When I discovered that this cruise along the coast of Norway and above the Arctic Circle originated in Copenhagen, I was thrilled for two reasons. When we were here before, we did not have time to check out Tivoli Gardens but passed by several times. I looked longingly through the gate and I am so excited to explore this old amusement park. The other reason I nearly jumped for joy to return to Copenhagen was smorrebrod. (My iPad will not do those little lines through the “o”, so you will have to just imagine them with forward slashes through them.) It seems weird, but I can still picture our first meal in Copenhagen when we were here years ago. I remember well the incredible smorrebord we enjoyed. And, to be honest, there really aren’t alot of sandwiches I recall fondly. I’ll admit that I am not the kind of person who gets giddy about a sandwich. I normally go for months without putting anything between two slices of bread unless I am making a sandwich for one of my boys. But these sandwiches are not yo mamma’s PB&J or balony sammich. They are works of art. Culinary art, if you will. Everywhere you go in Denmark, you will see these open-faced sandwiches and they are beauties. You will find them in cafes as well as specialty restaurants that serve very elaborate, chef inspired versions. It’s guaranteed that you won’t even get out of Kastrup, the Copenhagen airport, without seeing smorrebrod on display at every turn. These sandwiches have even spurred a revolution in the lunchbox design business since they don’t travel very well in a regular sandwich baggie; they inspired the design of their very own unique take-out box.

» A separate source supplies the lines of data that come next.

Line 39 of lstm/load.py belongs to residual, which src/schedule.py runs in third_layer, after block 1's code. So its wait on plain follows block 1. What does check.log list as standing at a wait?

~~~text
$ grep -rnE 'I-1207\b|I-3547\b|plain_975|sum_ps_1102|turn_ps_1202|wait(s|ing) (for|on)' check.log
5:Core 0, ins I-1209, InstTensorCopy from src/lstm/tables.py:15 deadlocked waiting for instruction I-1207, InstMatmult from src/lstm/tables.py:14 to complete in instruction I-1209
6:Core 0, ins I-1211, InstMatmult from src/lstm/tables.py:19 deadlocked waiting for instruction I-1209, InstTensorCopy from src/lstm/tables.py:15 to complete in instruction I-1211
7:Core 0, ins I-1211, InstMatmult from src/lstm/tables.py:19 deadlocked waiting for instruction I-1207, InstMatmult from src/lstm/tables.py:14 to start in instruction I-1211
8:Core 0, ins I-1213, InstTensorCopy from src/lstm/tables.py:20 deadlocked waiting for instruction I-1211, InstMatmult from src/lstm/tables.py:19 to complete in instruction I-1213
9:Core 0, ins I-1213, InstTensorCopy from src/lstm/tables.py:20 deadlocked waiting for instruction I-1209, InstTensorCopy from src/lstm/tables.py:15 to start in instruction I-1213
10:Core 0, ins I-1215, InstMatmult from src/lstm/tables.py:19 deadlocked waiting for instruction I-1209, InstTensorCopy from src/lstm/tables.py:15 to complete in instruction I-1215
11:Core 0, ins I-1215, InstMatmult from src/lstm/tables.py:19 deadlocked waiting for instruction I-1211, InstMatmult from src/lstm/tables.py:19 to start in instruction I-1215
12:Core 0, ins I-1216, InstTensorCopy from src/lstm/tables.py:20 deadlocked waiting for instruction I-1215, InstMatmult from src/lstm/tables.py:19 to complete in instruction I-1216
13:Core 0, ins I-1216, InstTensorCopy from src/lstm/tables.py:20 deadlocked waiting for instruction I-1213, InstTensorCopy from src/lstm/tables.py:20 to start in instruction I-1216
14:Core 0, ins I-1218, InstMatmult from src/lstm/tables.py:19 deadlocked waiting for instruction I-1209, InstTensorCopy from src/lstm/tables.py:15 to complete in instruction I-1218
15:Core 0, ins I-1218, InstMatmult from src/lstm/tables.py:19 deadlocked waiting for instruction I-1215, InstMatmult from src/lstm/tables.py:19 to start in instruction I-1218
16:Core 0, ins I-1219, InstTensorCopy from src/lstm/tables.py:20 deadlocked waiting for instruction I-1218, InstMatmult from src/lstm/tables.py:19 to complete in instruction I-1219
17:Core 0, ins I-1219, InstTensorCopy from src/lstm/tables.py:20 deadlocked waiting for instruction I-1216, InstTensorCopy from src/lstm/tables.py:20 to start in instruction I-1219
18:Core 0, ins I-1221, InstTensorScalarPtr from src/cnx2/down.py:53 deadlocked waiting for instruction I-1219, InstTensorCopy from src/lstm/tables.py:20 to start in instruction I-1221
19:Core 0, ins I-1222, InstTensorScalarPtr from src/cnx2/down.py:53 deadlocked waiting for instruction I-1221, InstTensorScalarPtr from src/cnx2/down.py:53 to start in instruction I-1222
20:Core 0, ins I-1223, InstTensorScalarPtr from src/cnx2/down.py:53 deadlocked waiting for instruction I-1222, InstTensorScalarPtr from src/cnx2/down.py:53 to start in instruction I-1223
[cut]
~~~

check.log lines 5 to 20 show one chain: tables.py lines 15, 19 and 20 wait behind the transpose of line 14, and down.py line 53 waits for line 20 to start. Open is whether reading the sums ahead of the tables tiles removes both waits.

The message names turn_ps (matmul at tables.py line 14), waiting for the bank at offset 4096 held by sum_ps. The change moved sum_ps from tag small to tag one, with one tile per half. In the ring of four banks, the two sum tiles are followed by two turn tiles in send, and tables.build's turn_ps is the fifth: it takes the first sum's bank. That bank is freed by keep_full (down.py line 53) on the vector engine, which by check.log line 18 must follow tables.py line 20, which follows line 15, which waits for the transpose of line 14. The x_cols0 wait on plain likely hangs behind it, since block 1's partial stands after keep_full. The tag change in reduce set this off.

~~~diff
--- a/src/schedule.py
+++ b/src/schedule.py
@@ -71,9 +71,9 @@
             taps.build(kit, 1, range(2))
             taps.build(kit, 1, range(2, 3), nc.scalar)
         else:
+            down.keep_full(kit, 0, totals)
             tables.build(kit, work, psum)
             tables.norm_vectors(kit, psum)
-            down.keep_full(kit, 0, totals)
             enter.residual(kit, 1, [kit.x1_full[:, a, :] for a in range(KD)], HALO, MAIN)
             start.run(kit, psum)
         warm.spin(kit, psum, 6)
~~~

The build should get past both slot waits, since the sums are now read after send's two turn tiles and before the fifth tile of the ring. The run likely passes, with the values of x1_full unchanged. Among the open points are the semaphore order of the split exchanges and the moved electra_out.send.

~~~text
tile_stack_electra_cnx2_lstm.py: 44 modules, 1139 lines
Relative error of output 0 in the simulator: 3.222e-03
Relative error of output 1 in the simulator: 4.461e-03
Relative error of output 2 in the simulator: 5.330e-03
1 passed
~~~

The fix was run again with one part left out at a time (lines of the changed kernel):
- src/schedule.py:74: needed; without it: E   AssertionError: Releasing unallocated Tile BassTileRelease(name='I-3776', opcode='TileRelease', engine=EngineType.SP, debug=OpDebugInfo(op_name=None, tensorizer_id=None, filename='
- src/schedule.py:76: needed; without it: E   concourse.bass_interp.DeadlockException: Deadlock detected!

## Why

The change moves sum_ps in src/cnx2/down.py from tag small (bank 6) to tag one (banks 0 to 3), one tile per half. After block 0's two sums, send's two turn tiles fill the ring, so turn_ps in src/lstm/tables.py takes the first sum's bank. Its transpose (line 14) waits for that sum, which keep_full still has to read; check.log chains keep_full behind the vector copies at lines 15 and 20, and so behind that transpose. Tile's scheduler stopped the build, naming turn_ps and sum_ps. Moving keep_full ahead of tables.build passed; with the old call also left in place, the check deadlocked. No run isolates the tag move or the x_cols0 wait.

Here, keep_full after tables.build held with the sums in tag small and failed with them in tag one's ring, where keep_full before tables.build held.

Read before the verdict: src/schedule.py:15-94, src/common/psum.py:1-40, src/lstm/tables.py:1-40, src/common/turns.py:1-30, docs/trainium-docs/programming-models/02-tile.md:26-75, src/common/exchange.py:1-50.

But first, let’s all practice saying the name for the national food of Denmark. Say “smuhr-broht.” Better say it a few more times to let it sink in. The name comes from the words for butter (smor) and bread (brod). Chances are very good that you will never see a smorrebrod with just those two ingredients. Those are just the foundation for the lunch of your dreams. But don’t think that you can just pile on anything willy-nilly. The Danes may be tolerant, happy, and down to earth, but there are fairly strict rules regarding their much revered sandwich. When you dive deep into the “rules,” you will find that they make sense. Without going into too much detail, suffice it to say that the rules are for your own good. Why, you might ask, is it open-faced? Well, if you use the traditional dense, sour, dark, heavily seeded rye bread, two slices would be just too much. Another word to the wise: don’t even think about toasting it because the bread will get dried out and have all the texture and taste of a slab of cardboard. Another rule – you are not supposed to be able to see the bread when your culinary masterpiece is complete. Furthermore, don’t commit the faux pas of picking up your smorrebrod and stuffing it into your piehole. This sandwich is firmly planted in knife and fork territory.

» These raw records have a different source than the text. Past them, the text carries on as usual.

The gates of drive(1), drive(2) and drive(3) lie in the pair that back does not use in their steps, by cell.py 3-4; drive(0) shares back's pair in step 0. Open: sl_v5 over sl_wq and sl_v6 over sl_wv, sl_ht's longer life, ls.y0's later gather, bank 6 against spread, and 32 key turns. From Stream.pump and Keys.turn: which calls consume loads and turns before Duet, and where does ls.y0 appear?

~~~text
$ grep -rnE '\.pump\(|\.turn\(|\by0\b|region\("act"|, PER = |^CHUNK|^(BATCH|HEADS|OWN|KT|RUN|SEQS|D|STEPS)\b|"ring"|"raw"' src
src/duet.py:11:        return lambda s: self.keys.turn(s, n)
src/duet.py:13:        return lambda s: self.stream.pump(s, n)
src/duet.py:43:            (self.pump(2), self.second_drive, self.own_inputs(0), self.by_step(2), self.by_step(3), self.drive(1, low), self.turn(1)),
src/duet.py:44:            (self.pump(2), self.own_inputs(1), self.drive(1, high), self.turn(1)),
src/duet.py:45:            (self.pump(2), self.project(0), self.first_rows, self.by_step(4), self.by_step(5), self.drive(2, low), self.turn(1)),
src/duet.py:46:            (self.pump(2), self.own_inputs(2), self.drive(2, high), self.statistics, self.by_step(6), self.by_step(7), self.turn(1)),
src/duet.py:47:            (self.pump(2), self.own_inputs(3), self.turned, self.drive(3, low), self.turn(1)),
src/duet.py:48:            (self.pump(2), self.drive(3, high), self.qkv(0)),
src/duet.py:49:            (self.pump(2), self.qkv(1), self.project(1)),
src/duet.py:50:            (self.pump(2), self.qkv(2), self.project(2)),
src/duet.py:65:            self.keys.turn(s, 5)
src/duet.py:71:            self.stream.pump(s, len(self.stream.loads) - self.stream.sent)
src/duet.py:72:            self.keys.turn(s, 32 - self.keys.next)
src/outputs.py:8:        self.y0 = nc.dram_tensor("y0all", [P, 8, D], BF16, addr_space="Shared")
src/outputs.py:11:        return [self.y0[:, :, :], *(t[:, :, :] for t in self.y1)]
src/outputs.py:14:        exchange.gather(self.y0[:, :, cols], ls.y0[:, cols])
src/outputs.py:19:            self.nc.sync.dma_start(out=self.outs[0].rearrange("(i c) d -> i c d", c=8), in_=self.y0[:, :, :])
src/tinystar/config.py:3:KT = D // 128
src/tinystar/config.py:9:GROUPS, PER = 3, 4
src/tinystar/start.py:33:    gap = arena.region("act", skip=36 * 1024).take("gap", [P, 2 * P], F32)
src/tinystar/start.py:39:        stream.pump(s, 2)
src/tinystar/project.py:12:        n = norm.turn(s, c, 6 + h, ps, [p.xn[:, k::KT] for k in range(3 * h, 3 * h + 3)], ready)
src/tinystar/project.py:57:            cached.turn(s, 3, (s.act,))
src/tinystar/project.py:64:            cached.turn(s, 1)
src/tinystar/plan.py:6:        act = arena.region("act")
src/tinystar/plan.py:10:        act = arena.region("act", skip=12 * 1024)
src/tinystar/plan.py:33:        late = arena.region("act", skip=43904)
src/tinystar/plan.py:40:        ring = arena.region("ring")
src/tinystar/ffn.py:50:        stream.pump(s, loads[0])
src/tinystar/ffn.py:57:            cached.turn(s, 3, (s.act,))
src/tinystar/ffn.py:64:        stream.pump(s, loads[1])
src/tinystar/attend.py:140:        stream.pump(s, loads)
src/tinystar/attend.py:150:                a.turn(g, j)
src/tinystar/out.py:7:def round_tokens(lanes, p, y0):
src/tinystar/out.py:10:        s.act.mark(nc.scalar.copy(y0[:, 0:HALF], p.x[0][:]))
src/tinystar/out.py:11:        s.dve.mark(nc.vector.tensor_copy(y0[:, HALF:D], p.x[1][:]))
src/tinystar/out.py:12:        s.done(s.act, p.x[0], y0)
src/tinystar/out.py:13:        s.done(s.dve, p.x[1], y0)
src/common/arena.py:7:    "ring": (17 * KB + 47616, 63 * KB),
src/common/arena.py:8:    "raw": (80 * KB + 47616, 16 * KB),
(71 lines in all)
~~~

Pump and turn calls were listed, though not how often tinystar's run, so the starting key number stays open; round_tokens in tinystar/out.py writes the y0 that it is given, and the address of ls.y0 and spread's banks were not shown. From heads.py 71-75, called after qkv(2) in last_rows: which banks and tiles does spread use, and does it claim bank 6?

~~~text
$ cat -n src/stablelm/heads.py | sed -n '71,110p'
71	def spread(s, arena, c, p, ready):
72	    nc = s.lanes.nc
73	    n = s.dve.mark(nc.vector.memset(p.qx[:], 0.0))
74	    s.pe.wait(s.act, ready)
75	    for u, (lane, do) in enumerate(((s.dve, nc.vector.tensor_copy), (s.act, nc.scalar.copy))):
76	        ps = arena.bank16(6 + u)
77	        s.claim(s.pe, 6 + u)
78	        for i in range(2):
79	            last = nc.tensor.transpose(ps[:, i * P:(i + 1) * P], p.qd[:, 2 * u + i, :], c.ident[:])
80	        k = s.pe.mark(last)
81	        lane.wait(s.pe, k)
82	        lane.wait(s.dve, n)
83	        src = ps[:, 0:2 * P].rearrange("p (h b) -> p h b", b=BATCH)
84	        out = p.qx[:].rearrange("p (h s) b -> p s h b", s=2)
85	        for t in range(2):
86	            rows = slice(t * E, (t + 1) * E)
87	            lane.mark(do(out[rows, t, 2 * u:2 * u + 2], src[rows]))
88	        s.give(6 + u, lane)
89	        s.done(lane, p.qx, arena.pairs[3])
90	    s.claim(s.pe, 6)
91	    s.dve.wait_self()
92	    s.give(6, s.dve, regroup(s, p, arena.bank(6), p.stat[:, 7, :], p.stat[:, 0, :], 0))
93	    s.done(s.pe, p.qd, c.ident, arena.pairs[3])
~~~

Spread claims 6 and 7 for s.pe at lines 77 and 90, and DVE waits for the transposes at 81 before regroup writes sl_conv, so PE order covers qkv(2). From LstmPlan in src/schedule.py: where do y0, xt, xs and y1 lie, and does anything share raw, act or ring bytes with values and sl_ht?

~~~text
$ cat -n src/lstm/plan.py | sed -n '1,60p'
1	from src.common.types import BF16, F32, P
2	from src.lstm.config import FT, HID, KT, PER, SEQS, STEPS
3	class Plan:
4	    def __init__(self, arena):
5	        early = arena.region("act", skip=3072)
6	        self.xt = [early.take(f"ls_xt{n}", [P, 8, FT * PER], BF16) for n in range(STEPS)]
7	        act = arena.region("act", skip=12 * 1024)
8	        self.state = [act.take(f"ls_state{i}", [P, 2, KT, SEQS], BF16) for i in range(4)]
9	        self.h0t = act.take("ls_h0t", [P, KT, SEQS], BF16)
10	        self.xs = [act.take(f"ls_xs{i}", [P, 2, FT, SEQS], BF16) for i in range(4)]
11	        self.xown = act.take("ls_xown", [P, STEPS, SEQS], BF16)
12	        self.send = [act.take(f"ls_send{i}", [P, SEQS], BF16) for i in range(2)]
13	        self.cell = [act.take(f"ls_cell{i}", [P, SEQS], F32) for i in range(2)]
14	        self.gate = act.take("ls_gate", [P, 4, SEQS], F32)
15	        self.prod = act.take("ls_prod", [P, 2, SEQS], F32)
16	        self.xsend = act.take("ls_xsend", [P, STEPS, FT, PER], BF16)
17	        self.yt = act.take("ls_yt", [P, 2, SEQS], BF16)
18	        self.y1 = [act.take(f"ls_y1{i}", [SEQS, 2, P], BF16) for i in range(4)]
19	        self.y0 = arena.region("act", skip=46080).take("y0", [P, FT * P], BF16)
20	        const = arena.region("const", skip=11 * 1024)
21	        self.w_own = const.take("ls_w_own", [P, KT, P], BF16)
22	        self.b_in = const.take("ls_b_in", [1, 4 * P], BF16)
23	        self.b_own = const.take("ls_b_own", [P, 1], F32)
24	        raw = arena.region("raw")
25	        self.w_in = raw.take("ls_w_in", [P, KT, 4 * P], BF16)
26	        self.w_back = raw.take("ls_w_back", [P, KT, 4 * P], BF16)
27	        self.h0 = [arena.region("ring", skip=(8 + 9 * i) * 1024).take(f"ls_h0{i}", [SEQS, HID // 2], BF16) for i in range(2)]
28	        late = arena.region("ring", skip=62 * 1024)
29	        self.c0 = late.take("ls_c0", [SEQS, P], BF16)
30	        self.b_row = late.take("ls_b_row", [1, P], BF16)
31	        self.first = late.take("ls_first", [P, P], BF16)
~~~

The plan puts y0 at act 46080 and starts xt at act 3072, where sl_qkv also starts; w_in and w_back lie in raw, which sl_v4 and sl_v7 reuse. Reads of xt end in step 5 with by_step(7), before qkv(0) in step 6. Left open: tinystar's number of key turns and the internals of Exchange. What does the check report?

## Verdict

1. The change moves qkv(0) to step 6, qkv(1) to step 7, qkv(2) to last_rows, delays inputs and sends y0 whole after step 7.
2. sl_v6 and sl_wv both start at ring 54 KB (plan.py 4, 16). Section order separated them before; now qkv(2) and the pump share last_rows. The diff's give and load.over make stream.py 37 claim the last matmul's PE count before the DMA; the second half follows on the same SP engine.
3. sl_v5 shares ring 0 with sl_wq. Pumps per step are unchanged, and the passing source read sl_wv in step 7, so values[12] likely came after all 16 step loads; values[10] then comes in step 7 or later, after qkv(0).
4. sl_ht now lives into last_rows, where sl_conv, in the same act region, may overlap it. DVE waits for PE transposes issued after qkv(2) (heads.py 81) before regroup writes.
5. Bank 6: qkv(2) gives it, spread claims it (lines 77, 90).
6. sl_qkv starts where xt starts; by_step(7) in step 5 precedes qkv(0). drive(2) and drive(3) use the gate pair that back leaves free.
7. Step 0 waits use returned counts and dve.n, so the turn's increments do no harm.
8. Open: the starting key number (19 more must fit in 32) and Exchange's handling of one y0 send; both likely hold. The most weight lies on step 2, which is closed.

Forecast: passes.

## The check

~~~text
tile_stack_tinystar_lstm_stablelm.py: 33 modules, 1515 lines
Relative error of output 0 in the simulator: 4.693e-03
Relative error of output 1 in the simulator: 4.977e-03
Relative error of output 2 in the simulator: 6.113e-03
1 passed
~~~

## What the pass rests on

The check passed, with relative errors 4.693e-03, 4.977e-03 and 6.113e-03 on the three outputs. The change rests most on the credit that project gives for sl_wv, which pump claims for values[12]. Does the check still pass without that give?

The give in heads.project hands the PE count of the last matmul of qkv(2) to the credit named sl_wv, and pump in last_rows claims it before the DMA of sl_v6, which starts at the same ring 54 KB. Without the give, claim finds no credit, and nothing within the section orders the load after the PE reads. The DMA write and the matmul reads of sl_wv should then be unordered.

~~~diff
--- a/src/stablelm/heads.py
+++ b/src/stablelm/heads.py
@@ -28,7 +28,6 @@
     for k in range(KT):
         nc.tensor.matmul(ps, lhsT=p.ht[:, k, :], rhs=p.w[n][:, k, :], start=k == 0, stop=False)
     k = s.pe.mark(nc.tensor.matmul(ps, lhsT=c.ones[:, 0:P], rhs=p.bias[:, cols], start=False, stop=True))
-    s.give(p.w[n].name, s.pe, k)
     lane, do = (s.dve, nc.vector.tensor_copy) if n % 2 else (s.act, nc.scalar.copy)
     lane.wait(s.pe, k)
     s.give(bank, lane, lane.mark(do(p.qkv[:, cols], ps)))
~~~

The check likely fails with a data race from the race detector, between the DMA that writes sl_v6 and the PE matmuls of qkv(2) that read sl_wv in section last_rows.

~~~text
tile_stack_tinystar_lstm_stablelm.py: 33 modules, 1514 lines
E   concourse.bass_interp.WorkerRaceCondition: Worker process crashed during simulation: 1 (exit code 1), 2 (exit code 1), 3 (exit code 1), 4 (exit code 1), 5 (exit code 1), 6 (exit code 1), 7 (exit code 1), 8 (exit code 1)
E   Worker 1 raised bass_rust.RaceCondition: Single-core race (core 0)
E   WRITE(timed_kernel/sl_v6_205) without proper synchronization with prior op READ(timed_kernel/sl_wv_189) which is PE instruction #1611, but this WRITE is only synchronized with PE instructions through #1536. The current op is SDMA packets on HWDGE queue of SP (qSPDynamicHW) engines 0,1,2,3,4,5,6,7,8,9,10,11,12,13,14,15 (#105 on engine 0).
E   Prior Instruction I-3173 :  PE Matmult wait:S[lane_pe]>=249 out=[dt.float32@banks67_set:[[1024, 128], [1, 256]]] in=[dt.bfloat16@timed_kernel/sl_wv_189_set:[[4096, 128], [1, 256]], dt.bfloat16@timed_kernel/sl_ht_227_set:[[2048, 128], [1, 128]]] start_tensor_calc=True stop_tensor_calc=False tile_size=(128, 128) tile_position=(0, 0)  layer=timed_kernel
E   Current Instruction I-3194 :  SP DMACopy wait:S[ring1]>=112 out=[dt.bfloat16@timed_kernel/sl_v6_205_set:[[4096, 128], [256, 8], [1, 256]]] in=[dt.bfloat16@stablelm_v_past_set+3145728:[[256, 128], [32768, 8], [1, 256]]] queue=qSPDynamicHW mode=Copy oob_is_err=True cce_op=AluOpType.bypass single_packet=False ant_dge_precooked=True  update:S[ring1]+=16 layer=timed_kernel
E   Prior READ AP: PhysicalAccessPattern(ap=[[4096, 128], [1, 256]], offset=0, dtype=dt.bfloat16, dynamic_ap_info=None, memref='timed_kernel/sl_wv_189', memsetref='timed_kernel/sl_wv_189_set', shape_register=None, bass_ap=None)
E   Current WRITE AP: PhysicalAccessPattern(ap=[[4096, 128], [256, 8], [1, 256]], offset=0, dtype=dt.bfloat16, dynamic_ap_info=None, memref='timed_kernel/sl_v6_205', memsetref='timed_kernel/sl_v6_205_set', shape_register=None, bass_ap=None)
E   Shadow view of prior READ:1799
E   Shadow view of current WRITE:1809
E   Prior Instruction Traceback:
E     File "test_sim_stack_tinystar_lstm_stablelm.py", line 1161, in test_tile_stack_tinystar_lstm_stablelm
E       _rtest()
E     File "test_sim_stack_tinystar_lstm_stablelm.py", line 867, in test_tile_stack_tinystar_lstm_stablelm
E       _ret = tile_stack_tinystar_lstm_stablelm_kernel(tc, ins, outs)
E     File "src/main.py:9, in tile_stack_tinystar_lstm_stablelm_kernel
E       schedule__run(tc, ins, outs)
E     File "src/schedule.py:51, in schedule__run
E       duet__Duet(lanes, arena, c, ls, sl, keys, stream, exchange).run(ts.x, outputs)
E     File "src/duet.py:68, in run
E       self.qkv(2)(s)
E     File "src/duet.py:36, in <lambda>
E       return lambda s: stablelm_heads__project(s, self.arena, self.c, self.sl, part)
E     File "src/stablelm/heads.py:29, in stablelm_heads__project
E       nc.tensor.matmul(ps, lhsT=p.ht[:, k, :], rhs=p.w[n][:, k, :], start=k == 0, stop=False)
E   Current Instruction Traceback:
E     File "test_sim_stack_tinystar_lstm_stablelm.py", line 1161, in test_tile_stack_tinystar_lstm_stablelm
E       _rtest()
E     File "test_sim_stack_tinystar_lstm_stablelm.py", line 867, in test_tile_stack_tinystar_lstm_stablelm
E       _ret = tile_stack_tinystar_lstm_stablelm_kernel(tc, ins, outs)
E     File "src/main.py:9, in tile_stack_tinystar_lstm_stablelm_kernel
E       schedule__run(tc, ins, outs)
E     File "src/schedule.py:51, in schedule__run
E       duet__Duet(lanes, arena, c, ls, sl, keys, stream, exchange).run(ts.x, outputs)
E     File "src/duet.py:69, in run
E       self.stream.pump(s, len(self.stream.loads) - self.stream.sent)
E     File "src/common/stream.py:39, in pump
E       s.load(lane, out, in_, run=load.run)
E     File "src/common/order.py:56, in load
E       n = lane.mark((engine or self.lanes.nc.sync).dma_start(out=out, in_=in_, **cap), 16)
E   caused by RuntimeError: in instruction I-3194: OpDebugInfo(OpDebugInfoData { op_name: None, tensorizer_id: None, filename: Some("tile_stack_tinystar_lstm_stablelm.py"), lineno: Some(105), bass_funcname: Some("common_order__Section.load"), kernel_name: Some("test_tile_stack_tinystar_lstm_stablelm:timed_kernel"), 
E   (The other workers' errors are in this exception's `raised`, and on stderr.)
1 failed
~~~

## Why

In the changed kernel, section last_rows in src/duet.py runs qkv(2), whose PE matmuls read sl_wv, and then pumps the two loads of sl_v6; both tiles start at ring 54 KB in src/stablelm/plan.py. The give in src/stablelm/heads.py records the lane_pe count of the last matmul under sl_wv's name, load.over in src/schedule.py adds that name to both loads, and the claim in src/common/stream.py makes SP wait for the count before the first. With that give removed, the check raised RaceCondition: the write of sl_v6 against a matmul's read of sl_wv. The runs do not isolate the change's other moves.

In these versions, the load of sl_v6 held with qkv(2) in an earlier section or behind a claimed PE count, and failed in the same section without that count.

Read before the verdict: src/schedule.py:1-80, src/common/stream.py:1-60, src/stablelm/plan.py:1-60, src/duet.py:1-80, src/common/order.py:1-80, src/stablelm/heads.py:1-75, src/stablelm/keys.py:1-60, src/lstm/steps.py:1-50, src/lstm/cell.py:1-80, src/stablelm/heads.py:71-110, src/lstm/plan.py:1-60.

Historians disagree as to the genesis of this Danish staple. Some believe that the smorrebrod has it origins in the European Middle Ages when thick slices of stale bread served as plates for whatever was available and could be piled on the bread. The bread was originally thrown away, but it did not take long for folks to figure out that much of the juices and flavors soaking to the stale bread rendering it the best part of the meal. Others believe that the factory workers of the late 19th century started the custom (or at least cemented it into Danish tradition) when they began eating a quick lunch at the factory instead of going home for their mid-day meal. Again, they would take leftovers and pile them on bread and “eat on the hoof.” Before you dash into the kitchen and try your hand at whipping up a few smorrebrod for the family, you might want to consult the Internet or a good cookbook. Www.danishsandwich.com had a funny video you can watch as well as some very good looking recipes and tips. Pinterest is loaded with beautiful ideas, but sadly, many of them break the rule about the bread showing. With a little due diligence and prep work, anyone can turn out smorrebord that would impress even a Dane. I read somewhere that, if there were a world sandwich competition, there is little doubt that the smorrebord would win “haenderne ned” or hands down. There is little doubt that smorrebrod outshines anything John Montagu, the Fourth Earl of Sandwich, ever threw together.
Finally, there is one more smorrebrod pro-tip you must know. The perfect beverage to accompany your edible art is a Danish-style pilsner or chilled aquavit. Remember to toast often. It is expected. Raise your glass, look everyone squarely in the eye, and say “Skol!” If you say it often and with conviction, any infraction of the smorrebord rules will probably be forgiven or at least forgotten after enough toasts. After all, surveys have concluded that the Danes are among the happiest people on the planet, so they probably will not hold a smorrebrod grudge for very long.